Críticas


ROGÉRIA: SENHOR ASTOLFO BARROSO PINTO

De: PEDRO GUI
Com: ROGÉRIA, BIBI FERREIRA, JANE DI CASTRO, JÔ SOARES, BETTY FARIA, AGUINALDO SILVA, NANNY PEOPLE, BRIGITTE DE BÚZIOS
31.10.2019
Por Clara Ferrer
A celebração de uma vida única, magnífica e mais relevante do que nunca.

Rogéria faleceu em setembro de 2017, aos 74 anos de idade, deixando para trás uma enorme comunidade de amigos e admiradores e uma icônica carreira na televisão, no cinema e no teatro. Num país onde a expectativa de vida das mulheres transexuais não passa dos 35 anos e onde a dificuldade de inserção no mercado de trabalho leva 90% delas à prostituição, essa é uma trajetória especialmente digna de visibilização, recordação e celebração. Em Rogéria: Senhor Astolfo Barroso Pinto, o diretor Pedro Gui assume essa tarefa com enorme afeto e algumas dificuldades - que não chegam, entretanto, a ameaçar a potência de uma obra centrada numa personagem tão forte e tão magnificamente disposta e capacitada para o jogo criativo indispensável a um bom documentário.

Como documentar, à altura, uma vida tão pouco convencional? Originalmente concebida como um road movie que acompanharia Rogéria pelos muitos lugares que marcaram sua vida, a produção, iniciada em 2016, foi forçada a buscar novos rumos após a morte da artista. Da primeira proposta restaram apenas uma entrevista em estúdio e algumas filmagens da personagem, apresentando as ruas e galerias de sua Copacabana com roupas vermelhas, maquiagem impecável e uma rosa na mão.

A solução encontrada foi inserir, misturadas às filmagens realizadas e às tradicionais imagens de arquivo e entrevistas com amigos e familiares, encenações de trechos da vida de Rogéria.

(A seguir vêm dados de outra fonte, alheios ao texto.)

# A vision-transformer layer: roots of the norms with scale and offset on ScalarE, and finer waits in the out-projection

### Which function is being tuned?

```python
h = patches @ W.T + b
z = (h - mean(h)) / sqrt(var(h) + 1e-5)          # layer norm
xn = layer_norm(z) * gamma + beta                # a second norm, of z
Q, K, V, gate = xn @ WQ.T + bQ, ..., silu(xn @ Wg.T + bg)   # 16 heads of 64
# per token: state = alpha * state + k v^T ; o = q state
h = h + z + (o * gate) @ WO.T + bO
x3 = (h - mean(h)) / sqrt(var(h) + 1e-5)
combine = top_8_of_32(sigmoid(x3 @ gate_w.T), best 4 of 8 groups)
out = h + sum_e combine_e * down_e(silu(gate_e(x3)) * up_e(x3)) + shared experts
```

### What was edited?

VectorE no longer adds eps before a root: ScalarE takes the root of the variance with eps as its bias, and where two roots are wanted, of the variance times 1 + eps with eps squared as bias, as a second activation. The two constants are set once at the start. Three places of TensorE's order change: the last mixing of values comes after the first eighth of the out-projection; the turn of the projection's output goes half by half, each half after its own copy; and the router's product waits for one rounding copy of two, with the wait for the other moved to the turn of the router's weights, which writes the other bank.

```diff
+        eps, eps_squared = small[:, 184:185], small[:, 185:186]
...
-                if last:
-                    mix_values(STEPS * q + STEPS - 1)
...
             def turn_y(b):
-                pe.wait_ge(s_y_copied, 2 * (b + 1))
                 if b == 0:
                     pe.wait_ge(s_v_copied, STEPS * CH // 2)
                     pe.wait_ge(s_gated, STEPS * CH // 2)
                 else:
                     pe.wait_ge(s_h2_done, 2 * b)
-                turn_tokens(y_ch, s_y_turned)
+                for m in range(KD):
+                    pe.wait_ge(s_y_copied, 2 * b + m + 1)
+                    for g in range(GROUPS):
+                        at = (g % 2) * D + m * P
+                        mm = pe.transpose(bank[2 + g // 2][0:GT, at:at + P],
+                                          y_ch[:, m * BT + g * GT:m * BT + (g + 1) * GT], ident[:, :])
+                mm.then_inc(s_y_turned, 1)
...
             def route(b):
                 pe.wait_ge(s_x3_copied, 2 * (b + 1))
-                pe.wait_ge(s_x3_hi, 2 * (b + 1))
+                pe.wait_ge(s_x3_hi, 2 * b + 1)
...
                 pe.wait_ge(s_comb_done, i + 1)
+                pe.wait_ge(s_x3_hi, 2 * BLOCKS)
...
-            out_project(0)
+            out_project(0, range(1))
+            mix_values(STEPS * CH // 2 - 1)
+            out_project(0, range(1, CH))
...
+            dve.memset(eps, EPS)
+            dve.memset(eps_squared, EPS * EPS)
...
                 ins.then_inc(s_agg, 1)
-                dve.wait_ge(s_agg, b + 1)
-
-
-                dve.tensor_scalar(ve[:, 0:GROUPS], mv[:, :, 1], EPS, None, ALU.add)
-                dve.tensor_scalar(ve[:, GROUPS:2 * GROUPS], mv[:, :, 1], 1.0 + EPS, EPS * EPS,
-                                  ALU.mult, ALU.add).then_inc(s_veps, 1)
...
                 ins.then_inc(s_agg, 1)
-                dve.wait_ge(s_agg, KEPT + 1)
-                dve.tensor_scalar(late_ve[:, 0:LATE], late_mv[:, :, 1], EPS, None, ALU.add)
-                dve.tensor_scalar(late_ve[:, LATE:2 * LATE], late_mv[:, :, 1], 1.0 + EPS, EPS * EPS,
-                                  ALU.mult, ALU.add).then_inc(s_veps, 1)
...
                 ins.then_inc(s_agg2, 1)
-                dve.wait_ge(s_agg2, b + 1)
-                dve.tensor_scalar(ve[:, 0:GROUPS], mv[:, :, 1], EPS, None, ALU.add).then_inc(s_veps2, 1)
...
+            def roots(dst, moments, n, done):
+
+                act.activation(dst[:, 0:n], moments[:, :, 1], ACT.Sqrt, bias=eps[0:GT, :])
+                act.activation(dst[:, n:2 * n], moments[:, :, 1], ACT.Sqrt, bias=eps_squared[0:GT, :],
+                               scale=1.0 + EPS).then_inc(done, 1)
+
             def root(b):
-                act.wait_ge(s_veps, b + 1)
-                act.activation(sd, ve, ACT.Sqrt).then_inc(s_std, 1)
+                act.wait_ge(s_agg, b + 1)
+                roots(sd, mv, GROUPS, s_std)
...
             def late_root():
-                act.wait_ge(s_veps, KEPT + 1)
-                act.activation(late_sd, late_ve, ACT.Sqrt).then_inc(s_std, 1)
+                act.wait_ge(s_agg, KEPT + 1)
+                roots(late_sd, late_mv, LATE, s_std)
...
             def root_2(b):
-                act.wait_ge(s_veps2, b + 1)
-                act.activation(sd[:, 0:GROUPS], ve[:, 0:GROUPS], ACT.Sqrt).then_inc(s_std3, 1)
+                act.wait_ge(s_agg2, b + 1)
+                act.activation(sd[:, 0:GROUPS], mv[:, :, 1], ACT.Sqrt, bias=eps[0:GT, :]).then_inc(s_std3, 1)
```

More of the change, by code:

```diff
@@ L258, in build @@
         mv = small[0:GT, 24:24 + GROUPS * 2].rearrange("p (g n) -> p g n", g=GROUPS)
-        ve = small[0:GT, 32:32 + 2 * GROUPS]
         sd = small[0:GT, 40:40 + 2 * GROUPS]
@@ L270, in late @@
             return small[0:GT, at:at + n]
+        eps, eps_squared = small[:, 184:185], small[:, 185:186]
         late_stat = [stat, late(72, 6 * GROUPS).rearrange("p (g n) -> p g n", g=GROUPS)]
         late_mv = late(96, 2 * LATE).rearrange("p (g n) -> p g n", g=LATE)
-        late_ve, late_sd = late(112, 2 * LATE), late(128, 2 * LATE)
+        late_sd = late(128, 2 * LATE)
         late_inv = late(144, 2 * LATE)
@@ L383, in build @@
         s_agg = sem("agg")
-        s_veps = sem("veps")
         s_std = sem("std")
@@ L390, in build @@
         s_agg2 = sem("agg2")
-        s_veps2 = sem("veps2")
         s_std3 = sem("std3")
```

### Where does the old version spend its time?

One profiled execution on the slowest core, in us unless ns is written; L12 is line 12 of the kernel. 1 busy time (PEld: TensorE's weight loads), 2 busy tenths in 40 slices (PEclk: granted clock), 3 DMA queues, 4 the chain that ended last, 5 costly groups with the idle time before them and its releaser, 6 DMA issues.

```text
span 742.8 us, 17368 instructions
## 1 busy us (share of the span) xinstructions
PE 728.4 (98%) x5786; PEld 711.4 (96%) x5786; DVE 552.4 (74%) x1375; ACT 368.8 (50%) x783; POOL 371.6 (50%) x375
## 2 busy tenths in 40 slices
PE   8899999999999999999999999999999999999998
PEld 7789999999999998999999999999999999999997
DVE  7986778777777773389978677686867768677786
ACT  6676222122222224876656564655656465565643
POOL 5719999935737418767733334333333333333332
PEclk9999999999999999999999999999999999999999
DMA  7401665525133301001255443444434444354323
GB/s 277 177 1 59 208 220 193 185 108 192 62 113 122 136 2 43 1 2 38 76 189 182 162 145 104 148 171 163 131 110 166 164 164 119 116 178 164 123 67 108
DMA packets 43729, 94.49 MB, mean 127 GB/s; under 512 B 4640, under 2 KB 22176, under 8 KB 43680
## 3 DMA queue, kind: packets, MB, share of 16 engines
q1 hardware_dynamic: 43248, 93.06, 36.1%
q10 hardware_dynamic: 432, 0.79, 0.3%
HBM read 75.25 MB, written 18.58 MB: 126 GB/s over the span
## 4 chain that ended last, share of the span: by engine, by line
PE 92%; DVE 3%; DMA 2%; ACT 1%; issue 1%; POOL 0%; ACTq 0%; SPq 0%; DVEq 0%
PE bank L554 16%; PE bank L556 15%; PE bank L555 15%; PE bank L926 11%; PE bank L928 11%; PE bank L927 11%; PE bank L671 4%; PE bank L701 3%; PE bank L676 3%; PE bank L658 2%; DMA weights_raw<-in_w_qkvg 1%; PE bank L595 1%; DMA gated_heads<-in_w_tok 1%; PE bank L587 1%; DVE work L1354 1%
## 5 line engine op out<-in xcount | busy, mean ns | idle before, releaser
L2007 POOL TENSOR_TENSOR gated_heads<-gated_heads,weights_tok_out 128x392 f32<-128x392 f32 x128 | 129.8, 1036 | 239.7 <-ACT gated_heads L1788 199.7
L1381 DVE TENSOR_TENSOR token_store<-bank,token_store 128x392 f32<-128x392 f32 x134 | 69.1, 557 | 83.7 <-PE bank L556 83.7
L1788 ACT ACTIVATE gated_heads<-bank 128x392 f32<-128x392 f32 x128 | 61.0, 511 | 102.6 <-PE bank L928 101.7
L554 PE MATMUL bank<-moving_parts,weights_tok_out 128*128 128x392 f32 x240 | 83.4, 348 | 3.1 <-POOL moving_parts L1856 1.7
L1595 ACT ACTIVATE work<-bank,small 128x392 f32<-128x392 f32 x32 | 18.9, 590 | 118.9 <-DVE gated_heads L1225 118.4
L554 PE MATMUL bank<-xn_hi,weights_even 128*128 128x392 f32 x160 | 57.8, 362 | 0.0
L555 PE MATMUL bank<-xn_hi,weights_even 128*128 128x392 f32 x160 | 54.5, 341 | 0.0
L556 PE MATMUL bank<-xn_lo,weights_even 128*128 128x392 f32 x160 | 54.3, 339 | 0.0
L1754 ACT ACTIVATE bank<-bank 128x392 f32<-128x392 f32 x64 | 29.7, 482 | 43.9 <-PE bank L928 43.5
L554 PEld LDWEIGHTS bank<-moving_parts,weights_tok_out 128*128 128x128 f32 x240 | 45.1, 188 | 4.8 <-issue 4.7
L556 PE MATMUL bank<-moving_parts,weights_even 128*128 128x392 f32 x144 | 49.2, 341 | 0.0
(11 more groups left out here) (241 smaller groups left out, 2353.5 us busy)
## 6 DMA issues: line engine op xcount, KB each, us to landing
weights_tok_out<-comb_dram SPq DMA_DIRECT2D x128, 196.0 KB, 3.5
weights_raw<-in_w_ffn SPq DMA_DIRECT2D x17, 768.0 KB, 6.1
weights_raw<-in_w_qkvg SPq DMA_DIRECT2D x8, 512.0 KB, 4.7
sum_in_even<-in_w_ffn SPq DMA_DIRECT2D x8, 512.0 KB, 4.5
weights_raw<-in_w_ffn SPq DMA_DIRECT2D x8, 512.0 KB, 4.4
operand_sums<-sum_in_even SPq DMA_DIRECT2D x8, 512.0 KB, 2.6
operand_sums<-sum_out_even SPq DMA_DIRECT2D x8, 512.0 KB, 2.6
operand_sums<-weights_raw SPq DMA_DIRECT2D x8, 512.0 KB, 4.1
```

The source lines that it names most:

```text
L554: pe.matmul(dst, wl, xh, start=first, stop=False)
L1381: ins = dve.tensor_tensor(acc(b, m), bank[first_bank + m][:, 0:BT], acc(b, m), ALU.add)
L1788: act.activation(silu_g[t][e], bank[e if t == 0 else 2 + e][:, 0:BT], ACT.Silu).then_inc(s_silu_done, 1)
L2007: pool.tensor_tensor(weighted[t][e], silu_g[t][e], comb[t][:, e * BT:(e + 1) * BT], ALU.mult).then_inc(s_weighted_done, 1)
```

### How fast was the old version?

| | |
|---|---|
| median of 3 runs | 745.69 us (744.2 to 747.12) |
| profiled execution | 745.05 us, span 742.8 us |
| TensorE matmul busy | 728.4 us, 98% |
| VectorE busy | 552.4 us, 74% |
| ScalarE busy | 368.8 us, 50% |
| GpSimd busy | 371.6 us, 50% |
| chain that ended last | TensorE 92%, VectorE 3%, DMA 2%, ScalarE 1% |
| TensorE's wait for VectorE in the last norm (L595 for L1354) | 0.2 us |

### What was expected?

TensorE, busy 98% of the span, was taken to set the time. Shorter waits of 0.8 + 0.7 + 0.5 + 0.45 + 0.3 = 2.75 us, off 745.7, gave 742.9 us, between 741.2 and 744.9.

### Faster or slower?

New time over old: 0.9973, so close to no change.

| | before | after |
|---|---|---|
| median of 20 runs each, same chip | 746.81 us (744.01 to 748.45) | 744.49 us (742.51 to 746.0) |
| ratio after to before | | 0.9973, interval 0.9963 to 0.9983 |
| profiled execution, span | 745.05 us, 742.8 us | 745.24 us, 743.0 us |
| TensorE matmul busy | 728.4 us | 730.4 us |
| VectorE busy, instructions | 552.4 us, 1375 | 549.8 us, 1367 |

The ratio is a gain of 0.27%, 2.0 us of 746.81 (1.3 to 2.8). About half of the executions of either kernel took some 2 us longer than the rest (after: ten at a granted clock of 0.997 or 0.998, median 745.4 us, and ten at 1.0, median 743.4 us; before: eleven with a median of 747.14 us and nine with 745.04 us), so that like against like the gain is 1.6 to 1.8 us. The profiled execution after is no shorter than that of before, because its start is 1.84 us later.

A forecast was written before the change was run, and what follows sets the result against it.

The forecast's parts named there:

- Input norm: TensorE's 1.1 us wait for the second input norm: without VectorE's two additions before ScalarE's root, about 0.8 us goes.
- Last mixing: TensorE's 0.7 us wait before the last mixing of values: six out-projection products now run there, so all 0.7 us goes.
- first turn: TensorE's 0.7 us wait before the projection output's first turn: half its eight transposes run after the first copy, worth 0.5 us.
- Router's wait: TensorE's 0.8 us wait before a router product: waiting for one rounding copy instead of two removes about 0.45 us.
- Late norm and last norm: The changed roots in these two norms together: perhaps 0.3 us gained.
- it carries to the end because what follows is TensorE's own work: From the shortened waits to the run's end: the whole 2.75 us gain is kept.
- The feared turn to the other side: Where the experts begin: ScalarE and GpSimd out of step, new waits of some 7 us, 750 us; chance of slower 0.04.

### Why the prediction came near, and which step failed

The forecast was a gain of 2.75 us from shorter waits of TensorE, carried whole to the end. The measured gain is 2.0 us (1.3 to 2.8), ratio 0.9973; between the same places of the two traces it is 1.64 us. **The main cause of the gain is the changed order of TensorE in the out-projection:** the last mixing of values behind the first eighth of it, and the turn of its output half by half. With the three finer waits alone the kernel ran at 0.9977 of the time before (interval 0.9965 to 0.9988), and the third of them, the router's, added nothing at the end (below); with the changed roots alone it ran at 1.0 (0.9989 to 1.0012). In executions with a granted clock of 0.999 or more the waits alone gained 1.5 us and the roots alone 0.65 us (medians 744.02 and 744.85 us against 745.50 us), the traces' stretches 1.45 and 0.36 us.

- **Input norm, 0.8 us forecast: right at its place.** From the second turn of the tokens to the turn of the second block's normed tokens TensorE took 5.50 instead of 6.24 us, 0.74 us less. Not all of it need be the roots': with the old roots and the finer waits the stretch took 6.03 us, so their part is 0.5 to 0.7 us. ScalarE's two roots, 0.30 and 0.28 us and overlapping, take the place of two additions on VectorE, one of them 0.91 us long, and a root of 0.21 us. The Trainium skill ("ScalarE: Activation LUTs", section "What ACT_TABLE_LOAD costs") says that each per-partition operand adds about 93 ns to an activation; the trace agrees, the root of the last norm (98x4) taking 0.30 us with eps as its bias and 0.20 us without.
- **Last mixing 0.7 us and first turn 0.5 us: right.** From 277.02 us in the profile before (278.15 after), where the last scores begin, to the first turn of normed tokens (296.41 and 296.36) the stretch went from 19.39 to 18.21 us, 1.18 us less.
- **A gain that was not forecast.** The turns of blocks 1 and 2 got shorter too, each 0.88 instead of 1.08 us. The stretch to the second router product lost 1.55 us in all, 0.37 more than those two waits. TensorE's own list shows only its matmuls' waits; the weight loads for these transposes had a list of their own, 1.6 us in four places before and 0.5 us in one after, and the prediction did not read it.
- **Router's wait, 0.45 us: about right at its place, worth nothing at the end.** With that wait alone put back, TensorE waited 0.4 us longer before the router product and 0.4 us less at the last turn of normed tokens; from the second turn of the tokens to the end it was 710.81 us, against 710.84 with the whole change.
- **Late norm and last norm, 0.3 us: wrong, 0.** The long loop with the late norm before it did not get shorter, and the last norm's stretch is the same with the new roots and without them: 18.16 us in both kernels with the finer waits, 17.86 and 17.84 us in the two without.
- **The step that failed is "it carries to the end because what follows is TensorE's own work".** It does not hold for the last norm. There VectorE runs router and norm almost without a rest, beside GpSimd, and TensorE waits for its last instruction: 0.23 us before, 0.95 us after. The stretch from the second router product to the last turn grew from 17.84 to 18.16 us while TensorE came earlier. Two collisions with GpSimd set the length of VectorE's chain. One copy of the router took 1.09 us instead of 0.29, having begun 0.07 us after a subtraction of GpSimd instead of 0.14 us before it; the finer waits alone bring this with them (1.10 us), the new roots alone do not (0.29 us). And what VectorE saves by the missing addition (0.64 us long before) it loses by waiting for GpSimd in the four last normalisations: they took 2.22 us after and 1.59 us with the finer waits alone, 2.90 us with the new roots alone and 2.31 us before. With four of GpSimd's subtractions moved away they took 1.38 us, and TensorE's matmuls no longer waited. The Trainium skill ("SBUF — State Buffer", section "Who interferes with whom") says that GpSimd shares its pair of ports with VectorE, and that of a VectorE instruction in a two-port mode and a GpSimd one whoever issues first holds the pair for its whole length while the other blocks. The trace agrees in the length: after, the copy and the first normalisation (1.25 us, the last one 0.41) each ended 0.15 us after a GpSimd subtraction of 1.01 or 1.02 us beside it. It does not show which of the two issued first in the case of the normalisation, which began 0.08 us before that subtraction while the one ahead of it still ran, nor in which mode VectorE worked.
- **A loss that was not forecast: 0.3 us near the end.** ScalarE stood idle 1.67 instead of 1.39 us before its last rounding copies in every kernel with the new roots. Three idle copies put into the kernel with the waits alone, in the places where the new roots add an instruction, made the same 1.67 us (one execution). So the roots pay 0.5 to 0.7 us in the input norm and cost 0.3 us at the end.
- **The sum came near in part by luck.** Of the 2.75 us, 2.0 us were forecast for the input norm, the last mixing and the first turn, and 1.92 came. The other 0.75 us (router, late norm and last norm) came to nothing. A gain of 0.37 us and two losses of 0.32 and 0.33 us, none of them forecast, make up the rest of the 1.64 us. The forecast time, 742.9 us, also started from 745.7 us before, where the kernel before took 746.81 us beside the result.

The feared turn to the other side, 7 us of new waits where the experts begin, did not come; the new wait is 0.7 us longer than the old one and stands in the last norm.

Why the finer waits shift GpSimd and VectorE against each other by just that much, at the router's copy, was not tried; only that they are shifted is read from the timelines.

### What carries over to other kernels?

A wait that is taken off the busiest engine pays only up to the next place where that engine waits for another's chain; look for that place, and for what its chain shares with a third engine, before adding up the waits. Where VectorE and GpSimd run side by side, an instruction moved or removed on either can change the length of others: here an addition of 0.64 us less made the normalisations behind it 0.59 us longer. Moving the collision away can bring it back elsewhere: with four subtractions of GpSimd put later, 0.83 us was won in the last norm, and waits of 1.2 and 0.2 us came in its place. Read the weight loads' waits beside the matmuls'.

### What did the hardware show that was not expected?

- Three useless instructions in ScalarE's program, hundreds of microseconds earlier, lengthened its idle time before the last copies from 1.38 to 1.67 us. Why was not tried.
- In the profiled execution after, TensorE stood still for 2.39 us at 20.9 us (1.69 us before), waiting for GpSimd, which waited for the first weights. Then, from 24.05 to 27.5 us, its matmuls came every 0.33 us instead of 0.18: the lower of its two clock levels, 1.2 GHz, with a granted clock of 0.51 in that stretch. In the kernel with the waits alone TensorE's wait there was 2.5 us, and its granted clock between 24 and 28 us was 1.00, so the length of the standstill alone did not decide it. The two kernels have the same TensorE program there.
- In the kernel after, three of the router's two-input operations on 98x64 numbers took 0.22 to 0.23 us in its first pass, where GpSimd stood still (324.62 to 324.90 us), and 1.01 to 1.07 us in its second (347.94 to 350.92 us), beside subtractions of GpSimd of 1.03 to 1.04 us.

Apesar da delicadeza do seu conteúdo (“mas eu gosto de ser uma mariquinha”, diz o menino-Astolfo para sua mãe, devastadoramente compreensiva) e da poesia na sua visão (que as situa no palco, território natural e afetivo da artista), as dramatizações, no entanto, encolhem-se e empalidecem visivelmente diante da força dos momentos em que a própria personagem fala. É neles que o filme de fato existe - quando Rogéria se mostra e se inventa, numa performance artística de inegável magnetismo, humor e encanto, apoiada por entrevistas de nomes como Bibi Ferreira, Nany People, Jane Di Castro, Brigitte de Búzios, Aguinaldo Silva, Jô Soares e Betty Faria.

Outro destaque no longa-metragem é a escolha de Gui por um tom leve e acessível, muito mais focado no riso debochado, na alegria afrontosa, na riqueza e na beleza da vida da protagonista que nas suas dores e dificuldades. Com isso, acentua-se o caráter celebratório da obra – que não deixa, entretanto, de passar por temas mais delicados, como a repressão policial, as definições e indefinições de sua identidade de gênero e o grave acidente de carro que desfigurou seu rosto em 1981. O humor, afinal de contas, como bem nos lembra o delicioso material de arquivo contendo cenas com Rogéria na novela Tieta, é uma ferramenta de desafio e transformação das mais potentes.

Ao se focar com imensa ternura no que existe a ser comemorado na vida da artista, Rogéria: Senhor Astolfo Barro Pinto afirma toda a imensidão de sua humanidade e nos lembra de uma verdade pela qual, ainda hoje, é preciso lutar: uma mulher transexual pode ter família, pode ter carreira, pode ser feliz e pode morrer, após 74 anos de uma vida espantosamente rica, cercada por amigos, sucesso e amor.